I’ll start with a partial retraction. In my zeal, I overstated the premise. It says, “the primary function of each and every parable was to teach something new about God.” What I intended to say is that each and every parable provides us an insight into the nature of God. In several of the parables, Jesus comes out and expounds the true purpose of the parable, not all of which are about God, but rather about us. Each of them does, however, reveal something about God’s nature. I apologize here for the misstatement.
Prodigal Son (Luke 15:11-32)
The most frequently cited parable is generally referred to as the Parable of the Prodigal Son. Even the title we have given it places the focus on the wrong character. Yes, there are numerous lessons to be learned from examining the poor choices made by the younger son and the results of his repentance, but the parable is first and foremost about the father. It portrays a father who so loves his son that he acceded to his demands even when he knew they were ill-guided. It tells of a father who waits daily watching the road hoping against all reality for the son’s return. This is a father who rejoices at his son’s return, and at the same time grieves over his older son’s rejection. This, my friends, is indeed about the two sons, but it is first and foremost the Parable of the Loving Father. This is a parable that at its core stands to tell us about our God who never, ever gives up hope that each and every man and woman will turn around and return home to him.
The Losts (Luke 15)
Let’s zoom out and examine the other parables that appear alongside the Parable of the Loving Father – the lost sheep, the lost coin and the lost son (the lost son being the parable above – the Parable of the Loving Father). We are generally familiar with the Parable of the Lost Sheep where the shepherd leaves the 99 to seek out the one that is lost, never giving up the search until he finds the one and returns it to the fold, but we skip over the Parable of the Lost Coin in our haste to get to the Parable of the Lost Son. Maybe it’s because sheep and sons are more precious to us than inanimate objects like a coin, I suppose. In this parable, a woman has lost a coin, one of the ten she had, and will not rest – cleaning out the entire house in the search – until she finds the one that is missing.

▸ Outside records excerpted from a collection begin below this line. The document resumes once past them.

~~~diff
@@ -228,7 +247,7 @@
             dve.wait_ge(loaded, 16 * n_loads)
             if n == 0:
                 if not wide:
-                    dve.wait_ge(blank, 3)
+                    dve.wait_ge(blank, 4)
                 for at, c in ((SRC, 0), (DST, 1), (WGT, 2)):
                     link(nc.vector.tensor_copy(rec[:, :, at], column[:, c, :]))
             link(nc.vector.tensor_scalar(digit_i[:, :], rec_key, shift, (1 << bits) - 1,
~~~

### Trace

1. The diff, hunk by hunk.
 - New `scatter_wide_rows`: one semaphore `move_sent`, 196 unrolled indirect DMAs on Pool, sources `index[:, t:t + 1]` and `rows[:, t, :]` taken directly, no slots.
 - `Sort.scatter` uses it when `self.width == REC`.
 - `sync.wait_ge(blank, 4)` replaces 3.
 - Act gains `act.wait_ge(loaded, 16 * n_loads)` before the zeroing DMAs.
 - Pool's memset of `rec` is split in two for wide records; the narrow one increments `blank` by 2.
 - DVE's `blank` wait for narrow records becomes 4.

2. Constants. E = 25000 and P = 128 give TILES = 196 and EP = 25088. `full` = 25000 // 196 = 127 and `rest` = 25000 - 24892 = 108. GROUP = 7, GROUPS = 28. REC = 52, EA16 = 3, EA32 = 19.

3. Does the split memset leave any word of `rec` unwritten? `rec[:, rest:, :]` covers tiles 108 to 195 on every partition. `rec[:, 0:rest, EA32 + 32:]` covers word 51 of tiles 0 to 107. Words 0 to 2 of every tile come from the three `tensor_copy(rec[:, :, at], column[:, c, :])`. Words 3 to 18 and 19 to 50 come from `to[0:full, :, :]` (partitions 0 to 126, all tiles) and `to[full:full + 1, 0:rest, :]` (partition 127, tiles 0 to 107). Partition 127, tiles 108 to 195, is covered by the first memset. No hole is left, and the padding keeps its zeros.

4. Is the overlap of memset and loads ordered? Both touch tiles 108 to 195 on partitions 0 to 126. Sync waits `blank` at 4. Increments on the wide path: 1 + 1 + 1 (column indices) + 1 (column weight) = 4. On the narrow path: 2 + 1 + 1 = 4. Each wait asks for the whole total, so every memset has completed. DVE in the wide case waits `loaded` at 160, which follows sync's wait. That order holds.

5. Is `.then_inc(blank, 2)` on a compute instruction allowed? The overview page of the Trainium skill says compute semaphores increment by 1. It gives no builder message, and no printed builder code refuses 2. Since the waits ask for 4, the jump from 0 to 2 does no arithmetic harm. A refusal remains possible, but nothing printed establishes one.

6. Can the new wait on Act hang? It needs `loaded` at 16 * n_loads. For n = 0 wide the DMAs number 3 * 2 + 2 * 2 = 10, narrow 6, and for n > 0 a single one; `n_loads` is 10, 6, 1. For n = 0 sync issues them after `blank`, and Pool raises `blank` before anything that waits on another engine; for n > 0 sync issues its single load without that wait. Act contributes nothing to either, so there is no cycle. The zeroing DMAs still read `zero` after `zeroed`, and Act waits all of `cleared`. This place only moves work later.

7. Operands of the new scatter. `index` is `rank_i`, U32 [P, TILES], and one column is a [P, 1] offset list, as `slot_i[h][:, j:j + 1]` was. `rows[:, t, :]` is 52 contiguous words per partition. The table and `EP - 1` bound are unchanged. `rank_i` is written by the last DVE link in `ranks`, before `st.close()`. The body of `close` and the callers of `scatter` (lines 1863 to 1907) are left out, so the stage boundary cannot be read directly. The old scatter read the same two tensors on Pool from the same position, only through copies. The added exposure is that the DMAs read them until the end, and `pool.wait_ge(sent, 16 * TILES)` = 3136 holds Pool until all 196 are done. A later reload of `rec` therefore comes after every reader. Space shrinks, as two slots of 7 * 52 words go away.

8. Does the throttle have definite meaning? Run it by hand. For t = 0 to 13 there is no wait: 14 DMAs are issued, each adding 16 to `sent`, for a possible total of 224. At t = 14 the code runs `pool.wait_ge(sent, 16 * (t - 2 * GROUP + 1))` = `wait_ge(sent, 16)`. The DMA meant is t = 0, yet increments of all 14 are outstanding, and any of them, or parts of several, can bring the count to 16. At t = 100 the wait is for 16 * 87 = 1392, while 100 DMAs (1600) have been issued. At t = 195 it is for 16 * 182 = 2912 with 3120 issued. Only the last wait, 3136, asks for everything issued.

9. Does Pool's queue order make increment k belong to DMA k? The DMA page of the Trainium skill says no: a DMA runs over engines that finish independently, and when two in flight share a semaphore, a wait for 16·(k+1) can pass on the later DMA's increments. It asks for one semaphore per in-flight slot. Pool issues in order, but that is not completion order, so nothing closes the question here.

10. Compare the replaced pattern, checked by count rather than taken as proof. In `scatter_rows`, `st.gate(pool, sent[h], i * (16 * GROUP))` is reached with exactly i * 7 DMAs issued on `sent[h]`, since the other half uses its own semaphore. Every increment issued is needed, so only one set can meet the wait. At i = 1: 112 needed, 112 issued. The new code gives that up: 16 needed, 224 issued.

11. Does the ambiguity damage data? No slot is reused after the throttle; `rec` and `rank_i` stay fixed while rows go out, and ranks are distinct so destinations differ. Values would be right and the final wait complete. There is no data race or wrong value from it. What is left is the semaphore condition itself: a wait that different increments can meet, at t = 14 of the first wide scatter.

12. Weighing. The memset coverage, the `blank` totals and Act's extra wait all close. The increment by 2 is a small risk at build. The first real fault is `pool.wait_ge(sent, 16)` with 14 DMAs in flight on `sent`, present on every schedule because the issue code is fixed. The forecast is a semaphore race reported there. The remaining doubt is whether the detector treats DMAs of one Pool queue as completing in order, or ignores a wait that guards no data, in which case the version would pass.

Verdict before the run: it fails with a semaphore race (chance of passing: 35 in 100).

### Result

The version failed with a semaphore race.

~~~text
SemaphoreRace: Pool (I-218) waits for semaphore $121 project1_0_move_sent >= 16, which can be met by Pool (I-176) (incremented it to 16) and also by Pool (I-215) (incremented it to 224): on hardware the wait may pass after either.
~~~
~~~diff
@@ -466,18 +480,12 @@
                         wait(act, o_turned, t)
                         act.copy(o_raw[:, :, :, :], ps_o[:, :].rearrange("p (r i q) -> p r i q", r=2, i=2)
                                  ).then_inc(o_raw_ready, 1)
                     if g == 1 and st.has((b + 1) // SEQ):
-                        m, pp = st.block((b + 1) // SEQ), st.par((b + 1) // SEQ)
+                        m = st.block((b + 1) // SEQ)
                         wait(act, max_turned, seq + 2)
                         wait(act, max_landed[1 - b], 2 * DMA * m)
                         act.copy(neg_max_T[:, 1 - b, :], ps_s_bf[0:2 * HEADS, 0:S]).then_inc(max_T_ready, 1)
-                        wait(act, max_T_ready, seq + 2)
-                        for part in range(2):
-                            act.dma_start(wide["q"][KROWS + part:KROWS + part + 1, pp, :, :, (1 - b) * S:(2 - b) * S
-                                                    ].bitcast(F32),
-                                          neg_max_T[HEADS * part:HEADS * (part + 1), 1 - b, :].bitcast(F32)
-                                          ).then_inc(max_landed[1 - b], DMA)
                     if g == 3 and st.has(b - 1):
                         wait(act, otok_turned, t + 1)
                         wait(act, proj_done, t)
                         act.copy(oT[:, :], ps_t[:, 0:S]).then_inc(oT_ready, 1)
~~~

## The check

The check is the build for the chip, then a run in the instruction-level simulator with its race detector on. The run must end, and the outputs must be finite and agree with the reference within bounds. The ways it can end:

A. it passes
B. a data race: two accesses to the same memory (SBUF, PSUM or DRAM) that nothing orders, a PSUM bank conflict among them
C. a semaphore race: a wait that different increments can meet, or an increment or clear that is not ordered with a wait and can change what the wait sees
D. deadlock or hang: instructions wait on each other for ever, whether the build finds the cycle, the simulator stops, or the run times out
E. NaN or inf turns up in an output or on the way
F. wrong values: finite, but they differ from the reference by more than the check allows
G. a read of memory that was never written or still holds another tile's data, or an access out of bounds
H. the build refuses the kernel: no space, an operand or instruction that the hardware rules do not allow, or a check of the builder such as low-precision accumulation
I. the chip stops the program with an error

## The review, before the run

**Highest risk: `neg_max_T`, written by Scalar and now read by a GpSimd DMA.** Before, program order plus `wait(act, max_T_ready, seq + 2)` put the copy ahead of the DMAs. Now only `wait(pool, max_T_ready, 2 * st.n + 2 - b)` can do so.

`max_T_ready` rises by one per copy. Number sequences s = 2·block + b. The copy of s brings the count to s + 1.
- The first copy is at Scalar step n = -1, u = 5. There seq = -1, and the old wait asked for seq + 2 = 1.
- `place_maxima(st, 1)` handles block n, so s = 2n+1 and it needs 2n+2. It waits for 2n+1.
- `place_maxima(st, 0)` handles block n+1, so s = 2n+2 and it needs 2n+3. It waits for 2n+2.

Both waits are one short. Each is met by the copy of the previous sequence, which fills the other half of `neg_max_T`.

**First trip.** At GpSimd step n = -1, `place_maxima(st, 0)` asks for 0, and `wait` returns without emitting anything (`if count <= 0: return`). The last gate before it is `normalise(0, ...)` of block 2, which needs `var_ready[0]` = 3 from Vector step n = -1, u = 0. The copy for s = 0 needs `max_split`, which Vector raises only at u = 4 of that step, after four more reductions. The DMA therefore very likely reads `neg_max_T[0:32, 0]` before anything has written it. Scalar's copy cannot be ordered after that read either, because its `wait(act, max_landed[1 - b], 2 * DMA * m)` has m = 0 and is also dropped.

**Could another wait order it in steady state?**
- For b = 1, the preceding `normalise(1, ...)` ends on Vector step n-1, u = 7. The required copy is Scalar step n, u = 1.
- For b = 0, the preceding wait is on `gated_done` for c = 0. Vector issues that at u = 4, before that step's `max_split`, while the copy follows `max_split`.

But examine the three in parallel and note the commonalities. In each case, something dear to the principal has been lost and the principal is consumed with finding the one that is missing. The shepherd seeks the lost sheep, the woman scours for the lost coin and the father pines for the lost son. All three portray God as one who will not rest until all mankind returns home to him. It’s a bit easier to see the Parables of the Lost Sheep and Lost Coin as being centrally about God, since there is only one person that appears in each, but don’t miss the point here – we are precious to God and he is consumed with “finding” the lost.
And lest you move on too quickly from this set of parables, note the other commonality. In each instance the principal is not only overcome with relief when what was lost is found, s/he throws a party to celebrate. The shepherd “calls together his friends and his neighbors, saying to them, ‘Rejoice with me, for I have found my sheep which was lost;’” the woman “calls together her friends and neighbors, saying, ‘Rejoice with me, for I have found the coin which I had lost;’” and the father “said to his servants, ‘Bring quickly the best robe, and put it on him; and put a ring on his hand, and shoes on his feet; and bring the fatted calf and kill it, and let us eat and make merry; for this my son was dead, and is alive again; he was lost, and is found.’ And they began to make merry.” When the lost return, our father in Heaven is not only relieved and reconciled, he rejoices calling all to join in the celebration.
Good Samaritan (Luke 10:25-37)
If the Parable of the Loving Father is the most frequently cited parable, the Parable of the Good Samaritan is probably a close second. Here we find the story of a man beaten and left for dead. Two seeming colleagues pass to avoid getting involved. A third passerby, a dreaded rival, has compassion and shows the victim great mercy.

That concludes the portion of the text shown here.